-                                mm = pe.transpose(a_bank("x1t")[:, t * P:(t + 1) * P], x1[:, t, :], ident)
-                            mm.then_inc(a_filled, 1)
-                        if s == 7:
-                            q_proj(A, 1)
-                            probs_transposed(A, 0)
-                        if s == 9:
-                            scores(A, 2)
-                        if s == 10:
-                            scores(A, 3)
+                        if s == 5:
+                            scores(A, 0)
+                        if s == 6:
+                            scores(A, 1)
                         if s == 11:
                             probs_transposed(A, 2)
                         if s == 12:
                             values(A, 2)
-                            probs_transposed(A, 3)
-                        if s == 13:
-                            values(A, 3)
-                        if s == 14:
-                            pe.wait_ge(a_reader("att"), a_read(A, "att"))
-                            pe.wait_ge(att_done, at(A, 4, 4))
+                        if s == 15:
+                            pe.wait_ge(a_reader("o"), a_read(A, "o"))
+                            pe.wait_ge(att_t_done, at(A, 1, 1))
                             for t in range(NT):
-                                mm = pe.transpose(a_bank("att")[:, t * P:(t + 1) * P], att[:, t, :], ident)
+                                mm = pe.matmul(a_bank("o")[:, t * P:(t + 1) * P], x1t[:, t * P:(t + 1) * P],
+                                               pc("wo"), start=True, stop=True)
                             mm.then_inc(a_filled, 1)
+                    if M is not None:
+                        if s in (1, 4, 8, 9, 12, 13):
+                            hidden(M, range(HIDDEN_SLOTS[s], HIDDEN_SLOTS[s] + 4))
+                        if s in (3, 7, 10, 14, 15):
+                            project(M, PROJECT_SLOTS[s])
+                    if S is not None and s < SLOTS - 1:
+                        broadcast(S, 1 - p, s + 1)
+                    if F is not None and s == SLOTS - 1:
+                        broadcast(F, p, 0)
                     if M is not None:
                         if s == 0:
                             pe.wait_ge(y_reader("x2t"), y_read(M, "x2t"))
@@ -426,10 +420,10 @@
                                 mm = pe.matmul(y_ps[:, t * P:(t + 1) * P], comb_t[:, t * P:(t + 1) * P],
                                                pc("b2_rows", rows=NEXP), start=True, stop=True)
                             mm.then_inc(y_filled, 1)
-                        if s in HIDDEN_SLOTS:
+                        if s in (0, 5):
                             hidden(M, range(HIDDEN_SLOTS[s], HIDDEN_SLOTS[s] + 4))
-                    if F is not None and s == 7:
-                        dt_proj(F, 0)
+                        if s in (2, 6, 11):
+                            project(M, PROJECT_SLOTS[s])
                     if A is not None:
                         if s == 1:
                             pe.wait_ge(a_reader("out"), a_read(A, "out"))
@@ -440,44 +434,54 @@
.....
[Task objective]:
The required answer is each line of the data in which the word "True" appears.

[Result of this exercise]:
+                                               pc("wo"), start=True, stop=True)
                                                pc("b2_rows", rows=NEXP), start=True, stop=True)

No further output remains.